Acts 2:14a, 22-32 Psalms 16 I Peter 1:3-9 John 20:19-31

Let us consider the great mysteries of life:

- If a pig loses its voice, is it disgruntled?

- How do you know when it is time to tune your bagpipes?

- How do the “Keep off the grass” signs get where they are?

- How come, when you dial a wrong number, it’s never busy?

- Doesn’t expecting the unexpected make the unexpected become the expected?

- Does killing time damage eternity?

These humorous puzzles capture some of the mysteries of life.

And the greatest mystery of all is the earth- shattering impact of the resurrection of Jesus. The impact of the resurrection is felt down through history to the present. And this connection is made in this Gospel. For the resurrected Jesus of John’s Gospel is thinking of us.

As we gather today at home and in church, as the family of God, as a religious community, we are celebrating the Great Fifty Days. Joan Chittister reminds us that religion celebrates what the rest of the world forgets – the inherent goodness of life itself. It is religion that builds joy and excitement, happiness and satisfaction, God centeredness and trust, fun and holy leisure right into the midst of life. The Great Fifty Days are the period of rejoicing in the Risen Lord between the Easter Vigil and Pentecost. During this time the Paschal candle is lighted at all services and “Alleluia” is said and sung on all possible occasions. The Easter Season provides opportunities for the church to reflect on the post-resurrection appearances to the disciples and to celebrate anew the blessing upon those who have not seen and yet who believe.

John uses parallel “double stories” in providing testimony to these post- resurrection appearances: two disciples and Mary Magdalene and the ten disciples and Thomas. Each double-story speaks of faith and of doubt overcome by a special appearance of Christ. These four experiences of the Risen Christ are not random examples; they are recounted to further affirm to us that there are different types and levels of faith.

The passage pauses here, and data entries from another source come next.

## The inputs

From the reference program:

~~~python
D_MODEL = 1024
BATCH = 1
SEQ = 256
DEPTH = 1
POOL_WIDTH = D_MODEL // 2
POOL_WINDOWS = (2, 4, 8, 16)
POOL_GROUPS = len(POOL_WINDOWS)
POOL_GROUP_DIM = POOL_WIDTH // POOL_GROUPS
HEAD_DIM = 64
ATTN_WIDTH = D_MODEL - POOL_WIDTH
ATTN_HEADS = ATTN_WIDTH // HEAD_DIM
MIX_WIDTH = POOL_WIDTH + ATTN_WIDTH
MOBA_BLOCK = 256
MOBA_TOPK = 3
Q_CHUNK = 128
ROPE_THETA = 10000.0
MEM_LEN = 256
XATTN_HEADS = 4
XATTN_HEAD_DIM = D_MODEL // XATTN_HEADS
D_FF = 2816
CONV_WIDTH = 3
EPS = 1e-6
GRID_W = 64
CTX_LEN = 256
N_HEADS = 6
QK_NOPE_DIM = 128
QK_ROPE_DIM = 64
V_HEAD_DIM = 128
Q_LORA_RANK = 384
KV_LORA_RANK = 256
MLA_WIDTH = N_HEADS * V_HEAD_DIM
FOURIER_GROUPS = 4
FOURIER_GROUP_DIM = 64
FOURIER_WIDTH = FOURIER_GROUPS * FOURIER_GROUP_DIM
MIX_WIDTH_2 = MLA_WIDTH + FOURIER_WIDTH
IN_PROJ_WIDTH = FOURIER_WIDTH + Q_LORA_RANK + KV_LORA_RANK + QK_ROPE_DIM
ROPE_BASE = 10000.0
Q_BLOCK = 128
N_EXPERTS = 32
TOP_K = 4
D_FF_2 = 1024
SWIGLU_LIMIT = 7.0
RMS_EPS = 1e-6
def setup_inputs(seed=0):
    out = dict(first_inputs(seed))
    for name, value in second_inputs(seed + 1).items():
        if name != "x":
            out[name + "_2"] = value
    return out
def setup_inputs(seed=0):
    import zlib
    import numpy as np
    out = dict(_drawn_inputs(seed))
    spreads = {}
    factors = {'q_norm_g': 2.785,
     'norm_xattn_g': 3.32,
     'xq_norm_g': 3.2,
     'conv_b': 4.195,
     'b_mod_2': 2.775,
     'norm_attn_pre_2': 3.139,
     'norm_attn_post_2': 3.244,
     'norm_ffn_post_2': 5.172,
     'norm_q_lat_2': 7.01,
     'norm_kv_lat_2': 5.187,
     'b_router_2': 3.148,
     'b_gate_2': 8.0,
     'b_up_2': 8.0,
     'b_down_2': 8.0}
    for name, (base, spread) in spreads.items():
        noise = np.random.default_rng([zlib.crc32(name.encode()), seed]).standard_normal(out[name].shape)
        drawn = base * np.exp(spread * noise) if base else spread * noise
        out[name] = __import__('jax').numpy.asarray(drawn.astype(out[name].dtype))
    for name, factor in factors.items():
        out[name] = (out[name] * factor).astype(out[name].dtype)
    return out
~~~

Throughout the Gospel, John has shown that there is faith based on signs and there is faith that needs no signs; there is weak faith and strong faith; shallow faith and deep faith; growing faith and faltering faith. To John, faith is not a decision made once, but a decision made anew in every situation. Notice that the last “convert” in this Gospel is Thomas, already a disciple, even one of the Twelve. This understanding of faith should encourage us and instruct some of us who sometimes feel guilty that our faith was not born full grown in one dramatic experience.

Four points caught my attention in today’s text. The first concerns Thomas. Even though this Gospel portrays him as courageously devoted to Jesus and theologically alert; even though tradition associates him with a mission to India, Thomas has been, because of this text, tagged “Doubting Thomas.” But see him in the context that John intends. The beloved disciple believed with no evidence but an empty tomb, Mary Magdalene believed because of a word, Jesus called her by name, and the ten disciples believed because they saw the Lord. But for the absent Thomas, faith could come only with difficulty; too much was at stake. He could be sure only after physical contact, but whether he actually touched Jesus is unclear. Remember, Jesus didn’t want Mary to touch him at the empty tomb. For some, faith is as gentle as a child on grandmother’s lap, but for others, it is continual wrestling with doubt. Jesus approaches the disciples in different ways because all our experiences are different and our approaches to life are different.

The second thing that struck me was Jesus’ response to Thomas: “Blessed are those who have not seen and yet have come to believe.” This statement is most important, to assure the readers that faith is just as much a possibility for them and for us, as for the original disciples. Faith is available to all people in all places and all times with no loss of effectiveness due to distance in time and space from Jesus of Nazareth. Therefore, having recited different ways faith was generated in the earliest Christian community, the writer pronounces upon the readers the blessing of Jesus Christ. The blessing comes after Thomas’ awareness of Jesus, “My Lord and My God.” It is one of the strongest declarations of faith recorded in the New Testament. We didn’t go to the empty tomb last Sunday and see the risen Christ for ourselves, and yet many of us believe. Jesus is in the business of meeting people where they are and then moving them to where he wants them to be.

The third thing has to do with the gift of the Holy Spirit. The promise of the Spirit is repeatedly given by Jesus in the farewell discourses (chapters 14-16). Here it is fulfilled: “He breathed on them, and said to them, ‘Receive the Holy Spirit’” (v.22). Simple as it is, this is John’s Pentecost. John tells us of many functions and benefits of the Holy Spirit in his earlier chapters. But only here are the apostles given authority to grant or refuse to grant forgiveness of sin. Through the apostles, the church is joined in continuity of mission, authority, and benefit to Jesus Christ.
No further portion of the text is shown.